My belief is that the game isn't that unfair, that they do allow you to turn stuff off, but it's difficult enough to ensure statistically most people won't.
I believe that FB Messenger is plenty enough explanation for your experience, by itself. Why would they not be processing every word?
> avoid interacting with content like this
an ad blocker is definitely a good option.
I think there is a chrome extension that will do this, i.e search random shit to poison all trackers. Maybe it will help you defeat it.
Learned this in school, it far easier to turn a F into E, I to T, etc by overwriting it with a pen and making complete nonsense of things than trying to erase it completely, which is harder and leaves more traces.
Taking a media break until your situation resolves or your targeting profile gets some less weird stuff in it might be good.
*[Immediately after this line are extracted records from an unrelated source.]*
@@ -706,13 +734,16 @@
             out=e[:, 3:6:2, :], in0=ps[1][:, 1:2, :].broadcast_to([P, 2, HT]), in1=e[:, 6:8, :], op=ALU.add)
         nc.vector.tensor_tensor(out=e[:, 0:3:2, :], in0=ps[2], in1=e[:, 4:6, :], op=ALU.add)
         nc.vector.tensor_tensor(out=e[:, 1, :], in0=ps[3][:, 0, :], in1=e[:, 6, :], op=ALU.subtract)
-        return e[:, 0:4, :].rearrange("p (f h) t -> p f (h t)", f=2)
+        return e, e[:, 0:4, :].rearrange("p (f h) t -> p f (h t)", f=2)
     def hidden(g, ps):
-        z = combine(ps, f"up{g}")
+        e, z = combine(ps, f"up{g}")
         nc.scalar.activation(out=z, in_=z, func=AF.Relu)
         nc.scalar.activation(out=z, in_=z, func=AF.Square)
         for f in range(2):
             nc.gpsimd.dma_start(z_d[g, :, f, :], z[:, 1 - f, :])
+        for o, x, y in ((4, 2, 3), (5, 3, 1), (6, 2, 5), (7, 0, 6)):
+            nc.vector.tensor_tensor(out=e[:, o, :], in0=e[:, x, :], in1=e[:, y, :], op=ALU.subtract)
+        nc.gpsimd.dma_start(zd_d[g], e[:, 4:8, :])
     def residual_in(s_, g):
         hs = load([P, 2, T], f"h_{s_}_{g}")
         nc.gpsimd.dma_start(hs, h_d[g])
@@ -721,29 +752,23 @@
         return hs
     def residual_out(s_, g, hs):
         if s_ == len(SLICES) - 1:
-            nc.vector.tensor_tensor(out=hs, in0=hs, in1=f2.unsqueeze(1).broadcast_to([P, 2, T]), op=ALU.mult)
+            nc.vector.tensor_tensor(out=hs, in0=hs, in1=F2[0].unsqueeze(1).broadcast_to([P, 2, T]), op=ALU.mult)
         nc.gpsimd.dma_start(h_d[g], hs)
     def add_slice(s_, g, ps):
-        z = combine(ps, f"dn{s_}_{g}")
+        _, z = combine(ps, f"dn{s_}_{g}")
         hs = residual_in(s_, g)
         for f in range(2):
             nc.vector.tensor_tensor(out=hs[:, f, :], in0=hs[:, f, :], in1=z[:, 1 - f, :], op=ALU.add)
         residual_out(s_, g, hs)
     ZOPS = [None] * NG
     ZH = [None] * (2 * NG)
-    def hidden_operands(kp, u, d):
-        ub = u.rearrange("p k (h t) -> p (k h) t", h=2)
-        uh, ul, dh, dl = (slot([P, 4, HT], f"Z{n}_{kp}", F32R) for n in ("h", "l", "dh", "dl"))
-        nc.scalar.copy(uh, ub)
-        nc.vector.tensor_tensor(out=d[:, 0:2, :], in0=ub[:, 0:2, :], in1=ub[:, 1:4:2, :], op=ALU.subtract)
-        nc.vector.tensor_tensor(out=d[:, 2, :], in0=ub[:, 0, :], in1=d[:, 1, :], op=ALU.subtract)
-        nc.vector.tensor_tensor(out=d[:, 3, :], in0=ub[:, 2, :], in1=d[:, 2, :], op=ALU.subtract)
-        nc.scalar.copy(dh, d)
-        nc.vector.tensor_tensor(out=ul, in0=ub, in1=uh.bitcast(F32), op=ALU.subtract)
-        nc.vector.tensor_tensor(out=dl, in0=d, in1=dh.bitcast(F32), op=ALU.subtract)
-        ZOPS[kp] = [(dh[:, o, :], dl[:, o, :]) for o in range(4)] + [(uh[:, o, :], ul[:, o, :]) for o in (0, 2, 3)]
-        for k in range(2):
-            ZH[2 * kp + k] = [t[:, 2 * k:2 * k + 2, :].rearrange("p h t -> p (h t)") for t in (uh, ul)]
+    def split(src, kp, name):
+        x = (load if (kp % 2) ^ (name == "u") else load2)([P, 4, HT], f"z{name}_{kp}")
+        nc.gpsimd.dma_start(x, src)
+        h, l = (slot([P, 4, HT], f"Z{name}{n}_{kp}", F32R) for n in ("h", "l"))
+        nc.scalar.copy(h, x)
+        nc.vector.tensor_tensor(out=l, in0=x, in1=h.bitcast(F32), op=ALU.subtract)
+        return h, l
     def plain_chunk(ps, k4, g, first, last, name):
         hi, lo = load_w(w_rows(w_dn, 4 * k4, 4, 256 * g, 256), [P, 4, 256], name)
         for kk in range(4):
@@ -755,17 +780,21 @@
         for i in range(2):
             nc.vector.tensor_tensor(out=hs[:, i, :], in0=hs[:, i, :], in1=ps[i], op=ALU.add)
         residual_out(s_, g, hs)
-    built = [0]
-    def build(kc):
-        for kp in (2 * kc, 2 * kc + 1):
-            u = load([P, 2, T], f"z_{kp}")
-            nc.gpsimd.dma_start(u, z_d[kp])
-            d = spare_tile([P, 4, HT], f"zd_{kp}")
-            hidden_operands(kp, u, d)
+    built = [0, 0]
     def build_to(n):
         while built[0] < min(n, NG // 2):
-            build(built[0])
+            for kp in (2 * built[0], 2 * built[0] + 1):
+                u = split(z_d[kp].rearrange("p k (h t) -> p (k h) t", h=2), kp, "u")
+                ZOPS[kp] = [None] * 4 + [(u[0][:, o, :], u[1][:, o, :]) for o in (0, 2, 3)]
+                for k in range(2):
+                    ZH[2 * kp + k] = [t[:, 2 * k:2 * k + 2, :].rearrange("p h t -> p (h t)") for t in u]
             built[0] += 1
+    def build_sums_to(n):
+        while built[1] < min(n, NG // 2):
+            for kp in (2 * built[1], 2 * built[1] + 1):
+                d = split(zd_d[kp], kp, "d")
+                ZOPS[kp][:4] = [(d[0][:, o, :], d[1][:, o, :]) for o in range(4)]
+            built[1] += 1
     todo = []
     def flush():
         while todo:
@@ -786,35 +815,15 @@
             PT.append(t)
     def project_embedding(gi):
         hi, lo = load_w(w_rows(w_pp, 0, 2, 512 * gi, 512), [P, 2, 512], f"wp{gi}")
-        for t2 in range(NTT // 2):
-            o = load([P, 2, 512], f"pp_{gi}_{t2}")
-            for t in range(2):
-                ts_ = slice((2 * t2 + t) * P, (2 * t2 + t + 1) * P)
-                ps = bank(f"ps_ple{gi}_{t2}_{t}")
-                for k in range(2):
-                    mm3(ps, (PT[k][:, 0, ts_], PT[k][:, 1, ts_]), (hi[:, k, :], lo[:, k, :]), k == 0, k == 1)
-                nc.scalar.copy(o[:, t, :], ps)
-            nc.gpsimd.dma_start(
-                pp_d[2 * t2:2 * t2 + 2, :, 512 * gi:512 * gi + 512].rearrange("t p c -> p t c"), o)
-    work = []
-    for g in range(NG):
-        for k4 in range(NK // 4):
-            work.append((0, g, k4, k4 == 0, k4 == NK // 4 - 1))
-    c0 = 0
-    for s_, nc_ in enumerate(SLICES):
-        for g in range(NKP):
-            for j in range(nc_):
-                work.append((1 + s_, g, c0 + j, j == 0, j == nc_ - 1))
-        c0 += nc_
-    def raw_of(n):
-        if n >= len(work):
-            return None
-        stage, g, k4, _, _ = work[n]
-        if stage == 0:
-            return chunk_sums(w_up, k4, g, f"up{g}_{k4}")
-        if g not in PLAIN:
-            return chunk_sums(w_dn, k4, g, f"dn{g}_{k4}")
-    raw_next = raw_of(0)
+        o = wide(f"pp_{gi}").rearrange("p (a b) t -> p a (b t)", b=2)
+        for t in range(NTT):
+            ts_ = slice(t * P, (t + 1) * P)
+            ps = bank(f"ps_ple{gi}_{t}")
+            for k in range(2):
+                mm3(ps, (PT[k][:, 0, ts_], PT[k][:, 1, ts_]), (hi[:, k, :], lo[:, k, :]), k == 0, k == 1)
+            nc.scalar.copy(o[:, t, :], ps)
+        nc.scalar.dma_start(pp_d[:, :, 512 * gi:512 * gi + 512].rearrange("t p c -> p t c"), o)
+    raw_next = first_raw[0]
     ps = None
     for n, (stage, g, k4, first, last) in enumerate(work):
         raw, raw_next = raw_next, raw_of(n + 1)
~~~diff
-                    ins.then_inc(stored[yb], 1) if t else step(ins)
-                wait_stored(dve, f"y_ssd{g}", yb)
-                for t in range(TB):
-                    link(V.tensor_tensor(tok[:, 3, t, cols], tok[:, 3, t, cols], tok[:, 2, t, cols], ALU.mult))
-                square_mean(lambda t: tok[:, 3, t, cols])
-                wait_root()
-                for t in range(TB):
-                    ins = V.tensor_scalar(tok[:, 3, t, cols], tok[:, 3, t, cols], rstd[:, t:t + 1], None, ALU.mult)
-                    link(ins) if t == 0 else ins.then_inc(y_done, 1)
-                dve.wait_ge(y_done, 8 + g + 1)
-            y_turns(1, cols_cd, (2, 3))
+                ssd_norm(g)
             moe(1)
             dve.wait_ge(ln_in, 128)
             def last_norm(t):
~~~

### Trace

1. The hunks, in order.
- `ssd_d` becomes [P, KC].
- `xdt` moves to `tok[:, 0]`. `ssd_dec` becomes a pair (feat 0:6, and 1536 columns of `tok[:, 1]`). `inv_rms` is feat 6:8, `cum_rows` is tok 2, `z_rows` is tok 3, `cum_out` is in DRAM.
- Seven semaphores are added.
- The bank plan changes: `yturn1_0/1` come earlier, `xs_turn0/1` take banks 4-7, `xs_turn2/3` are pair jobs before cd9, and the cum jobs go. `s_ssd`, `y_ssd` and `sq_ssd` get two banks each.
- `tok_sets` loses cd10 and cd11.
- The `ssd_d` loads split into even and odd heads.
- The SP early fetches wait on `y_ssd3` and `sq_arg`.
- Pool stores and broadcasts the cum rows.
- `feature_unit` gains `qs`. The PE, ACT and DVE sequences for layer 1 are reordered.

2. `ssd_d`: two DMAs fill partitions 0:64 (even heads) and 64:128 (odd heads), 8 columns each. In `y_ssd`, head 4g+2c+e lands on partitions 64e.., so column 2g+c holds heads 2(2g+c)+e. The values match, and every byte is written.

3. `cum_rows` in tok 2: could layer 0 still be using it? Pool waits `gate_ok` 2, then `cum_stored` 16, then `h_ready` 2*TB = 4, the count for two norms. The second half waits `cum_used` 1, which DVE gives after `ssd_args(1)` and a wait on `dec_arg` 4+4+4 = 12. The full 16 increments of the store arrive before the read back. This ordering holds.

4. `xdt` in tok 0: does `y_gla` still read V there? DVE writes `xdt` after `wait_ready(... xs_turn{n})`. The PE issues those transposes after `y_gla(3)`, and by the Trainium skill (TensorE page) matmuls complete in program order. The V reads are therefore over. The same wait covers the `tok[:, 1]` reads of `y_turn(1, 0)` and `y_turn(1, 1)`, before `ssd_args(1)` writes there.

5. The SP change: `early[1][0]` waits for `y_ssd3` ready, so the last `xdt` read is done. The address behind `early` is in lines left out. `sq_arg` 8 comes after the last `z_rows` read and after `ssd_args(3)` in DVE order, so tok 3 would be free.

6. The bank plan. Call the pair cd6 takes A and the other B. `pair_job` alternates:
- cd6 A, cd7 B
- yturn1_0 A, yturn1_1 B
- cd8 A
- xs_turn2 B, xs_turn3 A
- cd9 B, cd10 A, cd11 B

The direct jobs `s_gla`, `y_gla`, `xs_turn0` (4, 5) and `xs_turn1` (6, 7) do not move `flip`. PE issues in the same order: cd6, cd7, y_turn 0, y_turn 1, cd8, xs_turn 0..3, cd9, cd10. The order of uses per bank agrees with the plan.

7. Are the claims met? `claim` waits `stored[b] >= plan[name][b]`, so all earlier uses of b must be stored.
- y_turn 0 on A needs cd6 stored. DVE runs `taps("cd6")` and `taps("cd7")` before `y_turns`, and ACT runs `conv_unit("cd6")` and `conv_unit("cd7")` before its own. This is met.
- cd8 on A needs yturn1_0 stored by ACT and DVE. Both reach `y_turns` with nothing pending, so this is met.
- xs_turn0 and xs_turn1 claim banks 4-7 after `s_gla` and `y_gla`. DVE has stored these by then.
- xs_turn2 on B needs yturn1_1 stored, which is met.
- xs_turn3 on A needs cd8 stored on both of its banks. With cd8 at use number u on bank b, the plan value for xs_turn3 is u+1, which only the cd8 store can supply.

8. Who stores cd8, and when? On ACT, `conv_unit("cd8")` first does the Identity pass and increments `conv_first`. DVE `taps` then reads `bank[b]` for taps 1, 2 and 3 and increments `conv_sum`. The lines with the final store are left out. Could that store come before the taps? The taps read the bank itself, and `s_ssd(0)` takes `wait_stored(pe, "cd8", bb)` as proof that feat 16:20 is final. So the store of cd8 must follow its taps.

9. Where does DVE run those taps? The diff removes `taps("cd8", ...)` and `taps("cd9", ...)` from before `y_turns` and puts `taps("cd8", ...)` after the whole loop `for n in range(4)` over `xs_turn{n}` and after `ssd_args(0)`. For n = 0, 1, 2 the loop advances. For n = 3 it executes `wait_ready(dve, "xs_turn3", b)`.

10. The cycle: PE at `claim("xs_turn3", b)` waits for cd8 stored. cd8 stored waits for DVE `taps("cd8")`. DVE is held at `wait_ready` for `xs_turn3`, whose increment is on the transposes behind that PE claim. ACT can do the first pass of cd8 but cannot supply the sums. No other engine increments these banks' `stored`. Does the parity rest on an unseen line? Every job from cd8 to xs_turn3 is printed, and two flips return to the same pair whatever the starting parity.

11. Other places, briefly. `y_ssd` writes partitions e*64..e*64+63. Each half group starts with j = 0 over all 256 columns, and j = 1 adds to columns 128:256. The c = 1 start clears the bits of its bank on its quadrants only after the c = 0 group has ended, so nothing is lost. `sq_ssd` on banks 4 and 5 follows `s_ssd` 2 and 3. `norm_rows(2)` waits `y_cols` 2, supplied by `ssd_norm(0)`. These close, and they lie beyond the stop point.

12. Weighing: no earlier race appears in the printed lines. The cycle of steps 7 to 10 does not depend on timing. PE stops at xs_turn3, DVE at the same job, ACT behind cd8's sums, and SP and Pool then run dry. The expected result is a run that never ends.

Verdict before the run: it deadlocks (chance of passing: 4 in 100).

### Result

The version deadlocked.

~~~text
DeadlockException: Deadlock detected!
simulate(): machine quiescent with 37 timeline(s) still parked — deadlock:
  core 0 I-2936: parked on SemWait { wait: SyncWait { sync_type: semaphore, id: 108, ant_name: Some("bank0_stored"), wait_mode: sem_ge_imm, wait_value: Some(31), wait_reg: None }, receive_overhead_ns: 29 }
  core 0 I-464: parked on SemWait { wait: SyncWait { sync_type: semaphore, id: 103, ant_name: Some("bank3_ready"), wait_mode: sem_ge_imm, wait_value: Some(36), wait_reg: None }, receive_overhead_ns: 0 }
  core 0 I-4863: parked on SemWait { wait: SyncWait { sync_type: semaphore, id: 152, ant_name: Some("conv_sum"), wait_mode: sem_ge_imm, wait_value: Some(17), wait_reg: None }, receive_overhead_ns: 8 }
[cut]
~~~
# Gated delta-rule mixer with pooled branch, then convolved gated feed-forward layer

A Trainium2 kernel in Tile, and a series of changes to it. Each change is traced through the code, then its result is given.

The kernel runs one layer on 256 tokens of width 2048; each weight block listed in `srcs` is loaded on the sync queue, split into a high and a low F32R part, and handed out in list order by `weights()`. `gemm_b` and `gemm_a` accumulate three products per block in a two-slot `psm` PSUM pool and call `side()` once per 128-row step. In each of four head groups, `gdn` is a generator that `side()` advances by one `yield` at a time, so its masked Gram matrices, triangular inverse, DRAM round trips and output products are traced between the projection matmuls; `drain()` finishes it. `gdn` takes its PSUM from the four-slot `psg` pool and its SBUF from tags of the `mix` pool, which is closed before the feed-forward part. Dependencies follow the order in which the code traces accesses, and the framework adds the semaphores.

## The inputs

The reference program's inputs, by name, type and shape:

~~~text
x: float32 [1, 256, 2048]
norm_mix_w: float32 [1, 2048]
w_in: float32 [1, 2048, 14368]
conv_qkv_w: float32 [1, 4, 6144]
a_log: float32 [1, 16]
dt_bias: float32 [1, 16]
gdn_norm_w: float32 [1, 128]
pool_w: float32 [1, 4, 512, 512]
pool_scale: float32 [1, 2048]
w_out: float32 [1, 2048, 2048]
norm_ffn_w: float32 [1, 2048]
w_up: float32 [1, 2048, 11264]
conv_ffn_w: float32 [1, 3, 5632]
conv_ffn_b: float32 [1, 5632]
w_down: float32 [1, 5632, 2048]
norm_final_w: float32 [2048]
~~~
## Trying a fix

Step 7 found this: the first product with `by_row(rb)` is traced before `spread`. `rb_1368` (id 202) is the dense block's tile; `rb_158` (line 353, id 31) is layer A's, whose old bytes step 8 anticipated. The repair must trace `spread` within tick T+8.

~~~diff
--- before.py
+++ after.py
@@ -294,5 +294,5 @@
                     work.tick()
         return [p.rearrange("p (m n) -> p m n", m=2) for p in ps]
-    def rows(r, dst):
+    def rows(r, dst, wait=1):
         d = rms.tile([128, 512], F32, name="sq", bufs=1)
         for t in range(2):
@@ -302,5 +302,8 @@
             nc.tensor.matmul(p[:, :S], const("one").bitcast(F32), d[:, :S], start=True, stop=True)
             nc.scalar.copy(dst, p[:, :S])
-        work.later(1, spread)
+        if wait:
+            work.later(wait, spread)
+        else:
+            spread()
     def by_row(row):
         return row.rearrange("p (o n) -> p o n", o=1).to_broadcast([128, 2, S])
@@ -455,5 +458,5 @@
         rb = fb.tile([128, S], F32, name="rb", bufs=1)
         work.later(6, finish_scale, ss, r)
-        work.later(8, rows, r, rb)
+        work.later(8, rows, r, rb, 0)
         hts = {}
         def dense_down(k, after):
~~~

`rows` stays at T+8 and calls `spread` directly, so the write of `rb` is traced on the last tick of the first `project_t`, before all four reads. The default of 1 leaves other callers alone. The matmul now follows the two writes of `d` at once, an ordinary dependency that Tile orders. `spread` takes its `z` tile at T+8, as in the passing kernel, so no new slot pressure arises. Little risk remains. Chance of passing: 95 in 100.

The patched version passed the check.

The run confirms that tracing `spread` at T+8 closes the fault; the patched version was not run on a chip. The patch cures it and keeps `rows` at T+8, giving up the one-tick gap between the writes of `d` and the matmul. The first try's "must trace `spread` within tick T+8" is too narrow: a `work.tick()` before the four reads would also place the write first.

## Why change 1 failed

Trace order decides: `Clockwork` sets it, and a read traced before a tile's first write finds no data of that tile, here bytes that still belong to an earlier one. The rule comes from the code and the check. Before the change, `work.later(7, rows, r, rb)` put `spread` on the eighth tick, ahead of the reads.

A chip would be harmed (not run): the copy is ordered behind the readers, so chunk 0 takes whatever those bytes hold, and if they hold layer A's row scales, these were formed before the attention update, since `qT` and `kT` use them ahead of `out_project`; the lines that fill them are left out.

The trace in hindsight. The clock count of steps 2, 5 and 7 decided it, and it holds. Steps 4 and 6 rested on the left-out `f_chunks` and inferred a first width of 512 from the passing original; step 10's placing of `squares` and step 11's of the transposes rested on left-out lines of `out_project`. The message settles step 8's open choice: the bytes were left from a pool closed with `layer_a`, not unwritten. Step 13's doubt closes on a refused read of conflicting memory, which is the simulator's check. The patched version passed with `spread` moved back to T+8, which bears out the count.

I've had good luck enabling all the tracking and searching for high-end lifestyle stuff. The prospect of selling luxury goods to the ultra wealthy is jucier to the ad auctions than exploiting a measly few thousand a month for prescription meds, and the ads for that stuff is eye candy anyway.
After kicking it a few times like that, I re-enable the ad blockers.
On a related note, Trump famously targeted the mental illness category with conspiracy theories and libel. It probably won him the presidency.
If I had my way, the entire surveillance capitalism industry would be banned (including targeted ads).